Ишакин привел себя в порядок, и они поднялись навстречу Файзуллину и Лукину. Опять включились в работу.

Обещанных Курнышевым воинских частей, которые вот-вот устремятся в прорыв по этой дороге, все не было и не было. У Андреева закралось сомнение: нужна ли вообще она фронту, есть же лучшие! А посему зачем такая спешка? Эту дорогу немцы минировали в самый последний момент, и мины обнаруживать было куда легче, нежели на старых минных полях.

Однако после полудня, когда зной стал потихоньку спадать, а на западе канонада утихомирилась, из-за поворота вывернулся юркий «виллис» с тремя военными, а за ним потянулась целая колонна «студебеккеров», в кузовах которых сидели солдаты.
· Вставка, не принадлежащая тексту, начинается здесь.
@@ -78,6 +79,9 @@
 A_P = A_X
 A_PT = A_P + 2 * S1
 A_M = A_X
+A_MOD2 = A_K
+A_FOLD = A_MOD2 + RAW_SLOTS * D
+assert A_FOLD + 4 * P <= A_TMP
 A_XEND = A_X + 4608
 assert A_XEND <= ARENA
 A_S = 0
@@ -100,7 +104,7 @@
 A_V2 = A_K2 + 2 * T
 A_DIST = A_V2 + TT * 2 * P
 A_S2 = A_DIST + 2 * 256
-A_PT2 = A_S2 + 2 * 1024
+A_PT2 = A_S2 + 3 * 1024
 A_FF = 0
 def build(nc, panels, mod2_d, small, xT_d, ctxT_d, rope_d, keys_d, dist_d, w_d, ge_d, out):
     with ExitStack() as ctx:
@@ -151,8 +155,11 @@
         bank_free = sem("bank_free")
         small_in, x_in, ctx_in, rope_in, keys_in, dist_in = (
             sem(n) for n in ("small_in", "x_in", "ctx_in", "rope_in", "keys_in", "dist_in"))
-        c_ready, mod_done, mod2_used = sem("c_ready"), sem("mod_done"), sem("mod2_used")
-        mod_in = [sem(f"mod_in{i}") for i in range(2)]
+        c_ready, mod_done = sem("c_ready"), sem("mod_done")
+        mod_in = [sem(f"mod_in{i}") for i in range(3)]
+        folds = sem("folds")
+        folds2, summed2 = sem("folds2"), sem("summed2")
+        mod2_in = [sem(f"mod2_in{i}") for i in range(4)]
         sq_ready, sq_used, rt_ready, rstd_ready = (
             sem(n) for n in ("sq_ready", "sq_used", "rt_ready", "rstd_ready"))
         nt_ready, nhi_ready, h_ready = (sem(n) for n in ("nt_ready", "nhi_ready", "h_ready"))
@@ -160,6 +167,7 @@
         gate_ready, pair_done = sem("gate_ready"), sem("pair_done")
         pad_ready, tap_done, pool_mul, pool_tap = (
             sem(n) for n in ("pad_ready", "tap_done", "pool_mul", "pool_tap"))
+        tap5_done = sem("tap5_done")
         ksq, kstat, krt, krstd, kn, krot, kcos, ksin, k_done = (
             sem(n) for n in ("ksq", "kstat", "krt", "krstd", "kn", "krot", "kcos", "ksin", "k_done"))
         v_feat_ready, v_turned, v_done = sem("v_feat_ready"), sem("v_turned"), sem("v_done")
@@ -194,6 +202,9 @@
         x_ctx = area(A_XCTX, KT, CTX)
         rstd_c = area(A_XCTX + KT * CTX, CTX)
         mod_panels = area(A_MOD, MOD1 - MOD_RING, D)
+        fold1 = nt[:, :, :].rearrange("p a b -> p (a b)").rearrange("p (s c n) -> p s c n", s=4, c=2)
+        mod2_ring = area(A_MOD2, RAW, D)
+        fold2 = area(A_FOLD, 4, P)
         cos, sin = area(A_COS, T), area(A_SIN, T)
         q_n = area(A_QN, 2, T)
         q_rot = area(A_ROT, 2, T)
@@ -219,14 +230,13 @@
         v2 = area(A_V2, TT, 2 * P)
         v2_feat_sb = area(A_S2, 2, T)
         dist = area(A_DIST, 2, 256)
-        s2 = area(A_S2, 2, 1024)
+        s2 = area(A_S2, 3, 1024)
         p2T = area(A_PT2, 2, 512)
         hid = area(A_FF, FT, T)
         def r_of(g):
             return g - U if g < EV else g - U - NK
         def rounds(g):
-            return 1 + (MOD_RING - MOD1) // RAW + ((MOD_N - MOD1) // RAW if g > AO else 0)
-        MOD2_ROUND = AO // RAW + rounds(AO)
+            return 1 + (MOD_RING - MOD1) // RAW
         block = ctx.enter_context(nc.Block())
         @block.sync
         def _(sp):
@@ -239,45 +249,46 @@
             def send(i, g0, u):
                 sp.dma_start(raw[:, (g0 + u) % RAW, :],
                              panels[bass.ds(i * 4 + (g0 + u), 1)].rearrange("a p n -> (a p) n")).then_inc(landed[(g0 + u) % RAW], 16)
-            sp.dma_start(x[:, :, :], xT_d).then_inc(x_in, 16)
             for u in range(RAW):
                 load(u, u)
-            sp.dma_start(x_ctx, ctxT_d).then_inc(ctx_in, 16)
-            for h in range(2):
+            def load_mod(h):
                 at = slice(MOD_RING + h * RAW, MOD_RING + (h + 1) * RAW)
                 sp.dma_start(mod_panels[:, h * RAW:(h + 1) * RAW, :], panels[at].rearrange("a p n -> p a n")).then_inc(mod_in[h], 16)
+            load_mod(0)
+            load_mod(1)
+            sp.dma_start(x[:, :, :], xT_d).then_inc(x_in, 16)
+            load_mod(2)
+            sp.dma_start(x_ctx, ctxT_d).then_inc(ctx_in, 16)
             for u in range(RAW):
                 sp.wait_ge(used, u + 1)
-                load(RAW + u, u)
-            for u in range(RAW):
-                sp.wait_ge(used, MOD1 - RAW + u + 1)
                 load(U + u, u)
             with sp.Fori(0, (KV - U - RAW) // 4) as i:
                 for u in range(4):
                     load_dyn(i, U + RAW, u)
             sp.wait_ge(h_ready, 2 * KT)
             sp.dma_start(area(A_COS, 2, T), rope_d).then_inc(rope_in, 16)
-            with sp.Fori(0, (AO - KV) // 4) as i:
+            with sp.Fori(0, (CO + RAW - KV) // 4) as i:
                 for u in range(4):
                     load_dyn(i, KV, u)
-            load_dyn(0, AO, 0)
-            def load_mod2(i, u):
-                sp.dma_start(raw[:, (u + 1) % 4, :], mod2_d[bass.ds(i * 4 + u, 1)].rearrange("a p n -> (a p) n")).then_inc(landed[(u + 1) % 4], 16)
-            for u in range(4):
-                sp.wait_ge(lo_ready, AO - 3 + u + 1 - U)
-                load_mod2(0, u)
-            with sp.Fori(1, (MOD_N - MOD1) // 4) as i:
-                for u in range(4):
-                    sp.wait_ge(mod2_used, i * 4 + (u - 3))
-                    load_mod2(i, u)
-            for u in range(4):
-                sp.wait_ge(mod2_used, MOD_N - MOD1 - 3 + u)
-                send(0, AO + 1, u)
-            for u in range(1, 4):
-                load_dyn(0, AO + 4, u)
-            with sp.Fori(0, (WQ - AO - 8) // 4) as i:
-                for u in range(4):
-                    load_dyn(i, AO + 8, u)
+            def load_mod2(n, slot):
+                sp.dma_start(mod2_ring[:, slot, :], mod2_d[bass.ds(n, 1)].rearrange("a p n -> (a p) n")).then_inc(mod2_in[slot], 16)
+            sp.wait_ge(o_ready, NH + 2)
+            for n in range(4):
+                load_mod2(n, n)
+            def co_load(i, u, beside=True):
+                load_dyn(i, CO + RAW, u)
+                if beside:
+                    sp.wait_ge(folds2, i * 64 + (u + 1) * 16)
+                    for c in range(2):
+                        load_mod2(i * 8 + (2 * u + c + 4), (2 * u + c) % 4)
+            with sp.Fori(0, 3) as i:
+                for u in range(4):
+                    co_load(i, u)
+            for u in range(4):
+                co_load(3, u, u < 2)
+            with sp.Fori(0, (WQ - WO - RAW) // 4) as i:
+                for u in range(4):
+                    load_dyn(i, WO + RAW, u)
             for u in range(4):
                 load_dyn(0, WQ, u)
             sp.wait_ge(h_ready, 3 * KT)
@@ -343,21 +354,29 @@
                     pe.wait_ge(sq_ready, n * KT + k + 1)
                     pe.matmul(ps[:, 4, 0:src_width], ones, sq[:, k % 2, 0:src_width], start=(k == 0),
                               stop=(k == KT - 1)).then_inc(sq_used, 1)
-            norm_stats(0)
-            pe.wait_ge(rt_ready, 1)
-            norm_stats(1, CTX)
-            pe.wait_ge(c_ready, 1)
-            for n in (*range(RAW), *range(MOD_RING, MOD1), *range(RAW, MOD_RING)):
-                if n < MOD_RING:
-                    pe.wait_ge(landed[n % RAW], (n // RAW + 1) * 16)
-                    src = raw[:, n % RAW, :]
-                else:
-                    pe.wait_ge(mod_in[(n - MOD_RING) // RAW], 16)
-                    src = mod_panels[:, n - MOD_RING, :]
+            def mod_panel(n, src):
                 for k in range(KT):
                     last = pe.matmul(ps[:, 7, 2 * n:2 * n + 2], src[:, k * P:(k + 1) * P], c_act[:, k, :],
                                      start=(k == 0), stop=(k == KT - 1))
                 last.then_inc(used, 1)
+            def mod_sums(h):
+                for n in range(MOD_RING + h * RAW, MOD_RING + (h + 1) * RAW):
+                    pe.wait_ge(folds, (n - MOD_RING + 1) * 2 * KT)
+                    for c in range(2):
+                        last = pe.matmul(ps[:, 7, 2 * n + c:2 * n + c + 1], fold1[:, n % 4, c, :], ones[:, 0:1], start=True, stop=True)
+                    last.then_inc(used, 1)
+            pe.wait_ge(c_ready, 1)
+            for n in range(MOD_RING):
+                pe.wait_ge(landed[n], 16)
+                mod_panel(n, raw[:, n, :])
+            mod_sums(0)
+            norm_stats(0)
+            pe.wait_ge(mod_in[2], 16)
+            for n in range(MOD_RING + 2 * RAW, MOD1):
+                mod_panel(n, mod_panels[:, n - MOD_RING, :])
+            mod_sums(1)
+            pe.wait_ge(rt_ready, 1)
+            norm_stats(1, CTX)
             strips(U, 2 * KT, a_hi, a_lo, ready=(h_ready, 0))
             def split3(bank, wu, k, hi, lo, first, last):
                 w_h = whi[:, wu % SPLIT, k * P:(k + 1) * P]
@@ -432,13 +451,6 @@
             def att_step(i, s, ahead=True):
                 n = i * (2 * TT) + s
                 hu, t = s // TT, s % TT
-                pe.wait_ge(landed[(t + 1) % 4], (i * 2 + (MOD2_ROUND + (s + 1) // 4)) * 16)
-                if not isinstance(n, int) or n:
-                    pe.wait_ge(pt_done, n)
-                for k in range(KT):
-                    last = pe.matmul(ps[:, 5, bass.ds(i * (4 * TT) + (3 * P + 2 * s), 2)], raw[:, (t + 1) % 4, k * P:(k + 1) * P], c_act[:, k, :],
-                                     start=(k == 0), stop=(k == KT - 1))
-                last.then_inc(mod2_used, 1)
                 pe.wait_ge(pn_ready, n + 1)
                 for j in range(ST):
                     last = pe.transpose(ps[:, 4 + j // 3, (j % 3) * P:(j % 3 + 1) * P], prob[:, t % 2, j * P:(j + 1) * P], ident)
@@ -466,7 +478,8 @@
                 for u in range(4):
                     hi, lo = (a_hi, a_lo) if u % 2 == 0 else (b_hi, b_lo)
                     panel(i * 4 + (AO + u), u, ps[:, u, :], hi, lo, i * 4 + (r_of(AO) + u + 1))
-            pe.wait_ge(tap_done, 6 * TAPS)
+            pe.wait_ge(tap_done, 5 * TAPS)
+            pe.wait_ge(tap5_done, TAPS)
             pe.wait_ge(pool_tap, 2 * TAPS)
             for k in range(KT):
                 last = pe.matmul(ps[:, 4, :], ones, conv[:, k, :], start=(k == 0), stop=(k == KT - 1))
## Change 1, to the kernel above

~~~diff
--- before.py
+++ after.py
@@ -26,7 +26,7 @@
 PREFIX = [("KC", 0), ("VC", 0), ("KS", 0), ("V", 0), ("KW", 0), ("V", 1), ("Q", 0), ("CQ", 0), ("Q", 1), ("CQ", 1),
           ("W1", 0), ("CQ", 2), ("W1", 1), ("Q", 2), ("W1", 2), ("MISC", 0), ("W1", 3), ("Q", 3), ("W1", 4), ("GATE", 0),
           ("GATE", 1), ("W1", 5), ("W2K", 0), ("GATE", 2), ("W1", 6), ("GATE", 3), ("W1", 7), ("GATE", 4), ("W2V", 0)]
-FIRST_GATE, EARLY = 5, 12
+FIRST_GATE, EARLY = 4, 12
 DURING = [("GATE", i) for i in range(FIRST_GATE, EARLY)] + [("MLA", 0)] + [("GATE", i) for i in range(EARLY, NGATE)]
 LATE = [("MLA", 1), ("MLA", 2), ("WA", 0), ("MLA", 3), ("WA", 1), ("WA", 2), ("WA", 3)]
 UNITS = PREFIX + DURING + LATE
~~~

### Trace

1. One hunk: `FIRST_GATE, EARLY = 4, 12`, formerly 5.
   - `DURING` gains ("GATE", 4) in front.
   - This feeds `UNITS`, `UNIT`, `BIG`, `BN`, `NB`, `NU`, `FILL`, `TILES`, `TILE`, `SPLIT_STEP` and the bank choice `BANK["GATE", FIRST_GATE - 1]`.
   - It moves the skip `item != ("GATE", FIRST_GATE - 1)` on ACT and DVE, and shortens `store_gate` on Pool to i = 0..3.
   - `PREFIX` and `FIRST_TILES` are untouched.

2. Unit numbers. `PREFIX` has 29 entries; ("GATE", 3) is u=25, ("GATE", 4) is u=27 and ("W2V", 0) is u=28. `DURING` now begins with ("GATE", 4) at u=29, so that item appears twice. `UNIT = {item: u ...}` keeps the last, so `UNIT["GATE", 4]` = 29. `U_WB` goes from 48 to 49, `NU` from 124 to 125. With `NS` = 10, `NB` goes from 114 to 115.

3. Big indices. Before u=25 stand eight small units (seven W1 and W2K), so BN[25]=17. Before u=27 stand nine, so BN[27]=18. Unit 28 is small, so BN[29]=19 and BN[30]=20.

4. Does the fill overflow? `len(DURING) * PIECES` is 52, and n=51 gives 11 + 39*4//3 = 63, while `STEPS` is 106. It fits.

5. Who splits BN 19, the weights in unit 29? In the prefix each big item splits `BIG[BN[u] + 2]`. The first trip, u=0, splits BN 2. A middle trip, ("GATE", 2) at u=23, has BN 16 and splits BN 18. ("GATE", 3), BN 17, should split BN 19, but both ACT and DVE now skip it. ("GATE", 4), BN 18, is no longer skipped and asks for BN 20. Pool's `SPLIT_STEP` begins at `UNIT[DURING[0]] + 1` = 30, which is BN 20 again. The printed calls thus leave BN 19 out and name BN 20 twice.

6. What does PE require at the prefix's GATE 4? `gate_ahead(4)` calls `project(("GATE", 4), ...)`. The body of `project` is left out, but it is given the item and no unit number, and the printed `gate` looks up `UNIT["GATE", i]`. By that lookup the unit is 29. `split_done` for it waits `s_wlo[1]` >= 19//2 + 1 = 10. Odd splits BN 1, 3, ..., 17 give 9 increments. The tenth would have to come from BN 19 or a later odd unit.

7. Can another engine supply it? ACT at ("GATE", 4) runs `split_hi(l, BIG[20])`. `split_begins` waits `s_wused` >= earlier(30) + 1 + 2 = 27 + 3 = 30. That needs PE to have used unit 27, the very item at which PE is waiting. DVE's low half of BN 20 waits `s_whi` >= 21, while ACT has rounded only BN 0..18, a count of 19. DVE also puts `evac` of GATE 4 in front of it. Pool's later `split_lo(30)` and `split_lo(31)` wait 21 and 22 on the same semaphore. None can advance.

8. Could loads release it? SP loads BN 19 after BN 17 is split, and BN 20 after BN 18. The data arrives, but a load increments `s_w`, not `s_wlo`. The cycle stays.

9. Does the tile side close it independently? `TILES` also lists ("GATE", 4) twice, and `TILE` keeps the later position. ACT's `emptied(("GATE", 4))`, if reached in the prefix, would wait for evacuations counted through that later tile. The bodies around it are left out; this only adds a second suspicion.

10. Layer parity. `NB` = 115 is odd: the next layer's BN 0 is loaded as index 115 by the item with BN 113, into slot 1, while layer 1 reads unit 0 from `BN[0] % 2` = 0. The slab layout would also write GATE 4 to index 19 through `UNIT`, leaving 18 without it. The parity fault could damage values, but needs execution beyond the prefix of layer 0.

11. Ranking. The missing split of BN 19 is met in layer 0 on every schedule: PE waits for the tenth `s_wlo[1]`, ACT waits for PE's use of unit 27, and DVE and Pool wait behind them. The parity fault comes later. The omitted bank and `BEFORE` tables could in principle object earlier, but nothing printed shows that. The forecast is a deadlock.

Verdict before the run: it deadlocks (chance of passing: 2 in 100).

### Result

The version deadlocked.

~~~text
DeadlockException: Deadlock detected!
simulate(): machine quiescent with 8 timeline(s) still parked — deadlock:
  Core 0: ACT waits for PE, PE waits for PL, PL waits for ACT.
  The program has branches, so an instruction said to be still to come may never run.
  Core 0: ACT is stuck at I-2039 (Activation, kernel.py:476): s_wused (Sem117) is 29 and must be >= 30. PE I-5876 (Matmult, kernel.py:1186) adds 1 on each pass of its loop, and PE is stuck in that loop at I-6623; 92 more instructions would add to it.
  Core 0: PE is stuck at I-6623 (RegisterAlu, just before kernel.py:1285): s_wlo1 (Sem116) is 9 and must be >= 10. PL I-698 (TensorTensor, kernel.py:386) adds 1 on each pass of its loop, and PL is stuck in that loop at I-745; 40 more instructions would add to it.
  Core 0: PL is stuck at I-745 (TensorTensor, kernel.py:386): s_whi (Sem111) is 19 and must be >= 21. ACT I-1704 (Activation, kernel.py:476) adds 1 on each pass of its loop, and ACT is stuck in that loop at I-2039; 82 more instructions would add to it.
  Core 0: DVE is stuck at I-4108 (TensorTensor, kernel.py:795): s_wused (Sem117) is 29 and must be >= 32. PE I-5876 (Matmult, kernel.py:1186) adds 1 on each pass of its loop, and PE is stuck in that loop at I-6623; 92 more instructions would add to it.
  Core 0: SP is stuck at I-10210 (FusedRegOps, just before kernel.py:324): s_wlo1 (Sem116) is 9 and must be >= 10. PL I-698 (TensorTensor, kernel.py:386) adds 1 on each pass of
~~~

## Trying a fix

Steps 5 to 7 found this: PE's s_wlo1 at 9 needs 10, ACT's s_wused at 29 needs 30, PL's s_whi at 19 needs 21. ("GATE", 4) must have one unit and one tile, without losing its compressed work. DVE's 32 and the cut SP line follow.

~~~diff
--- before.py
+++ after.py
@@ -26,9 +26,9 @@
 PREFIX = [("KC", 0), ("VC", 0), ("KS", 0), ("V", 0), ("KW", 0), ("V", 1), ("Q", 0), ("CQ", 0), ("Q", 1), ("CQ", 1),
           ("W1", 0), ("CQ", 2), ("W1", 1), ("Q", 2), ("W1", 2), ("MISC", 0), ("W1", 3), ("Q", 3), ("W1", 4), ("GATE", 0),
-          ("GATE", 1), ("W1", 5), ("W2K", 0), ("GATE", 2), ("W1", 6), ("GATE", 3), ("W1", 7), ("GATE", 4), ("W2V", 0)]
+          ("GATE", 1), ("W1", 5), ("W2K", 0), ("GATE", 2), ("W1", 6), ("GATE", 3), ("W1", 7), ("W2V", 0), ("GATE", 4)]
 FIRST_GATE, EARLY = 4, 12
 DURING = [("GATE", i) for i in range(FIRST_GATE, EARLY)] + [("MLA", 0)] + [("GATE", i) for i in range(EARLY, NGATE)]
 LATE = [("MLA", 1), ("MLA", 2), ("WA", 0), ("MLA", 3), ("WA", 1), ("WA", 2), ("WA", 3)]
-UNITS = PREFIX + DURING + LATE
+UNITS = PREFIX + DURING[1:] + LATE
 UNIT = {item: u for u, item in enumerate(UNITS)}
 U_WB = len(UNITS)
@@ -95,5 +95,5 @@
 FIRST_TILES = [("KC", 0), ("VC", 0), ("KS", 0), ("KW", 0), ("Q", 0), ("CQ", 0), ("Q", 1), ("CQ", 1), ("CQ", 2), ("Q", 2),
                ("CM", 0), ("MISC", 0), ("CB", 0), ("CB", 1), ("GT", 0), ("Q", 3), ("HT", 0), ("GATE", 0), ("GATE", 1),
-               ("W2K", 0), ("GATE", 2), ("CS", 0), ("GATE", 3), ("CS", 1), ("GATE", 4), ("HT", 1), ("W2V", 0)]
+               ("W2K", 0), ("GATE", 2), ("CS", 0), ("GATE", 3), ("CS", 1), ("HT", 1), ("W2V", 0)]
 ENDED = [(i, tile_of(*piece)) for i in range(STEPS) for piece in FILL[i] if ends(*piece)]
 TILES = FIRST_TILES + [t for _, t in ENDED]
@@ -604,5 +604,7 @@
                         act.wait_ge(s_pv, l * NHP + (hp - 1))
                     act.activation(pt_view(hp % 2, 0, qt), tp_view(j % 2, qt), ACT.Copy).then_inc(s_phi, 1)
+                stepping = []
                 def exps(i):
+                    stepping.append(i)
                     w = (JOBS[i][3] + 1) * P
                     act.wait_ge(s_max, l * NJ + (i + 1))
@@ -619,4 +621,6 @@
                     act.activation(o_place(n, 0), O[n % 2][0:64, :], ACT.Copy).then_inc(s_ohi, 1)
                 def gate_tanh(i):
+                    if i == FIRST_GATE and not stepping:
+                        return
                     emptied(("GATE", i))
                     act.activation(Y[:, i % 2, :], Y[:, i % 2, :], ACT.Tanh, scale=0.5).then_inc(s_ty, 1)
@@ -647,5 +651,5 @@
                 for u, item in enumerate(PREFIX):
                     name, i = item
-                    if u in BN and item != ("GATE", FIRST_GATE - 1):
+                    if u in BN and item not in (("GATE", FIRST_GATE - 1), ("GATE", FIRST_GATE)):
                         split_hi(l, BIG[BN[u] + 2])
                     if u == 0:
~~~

Лейтенант Васенев предусмотрительно выставил позади работающего взвода пост с красным флажком. Бессменно занимал его Гордей Фомич. Он должен был останавливать всех, кто появится на этой дороге с востока. Увидев «виллис», Гордей Фомич деловито поправил на плече карабин, встал посреди дороги, широко расставив ноги, и поднял флажок. Шофер остановил машину почти у самого Гордеева, не доехав до него, может быть, метра полтора. Гордей Фомич осуждающе покачал головой, хотел было выговорить шоферу за такое лихачество. Но с переднего сиденья на землю ловко спрыгнул небольшого роста подполковник, подтянутый и строгий.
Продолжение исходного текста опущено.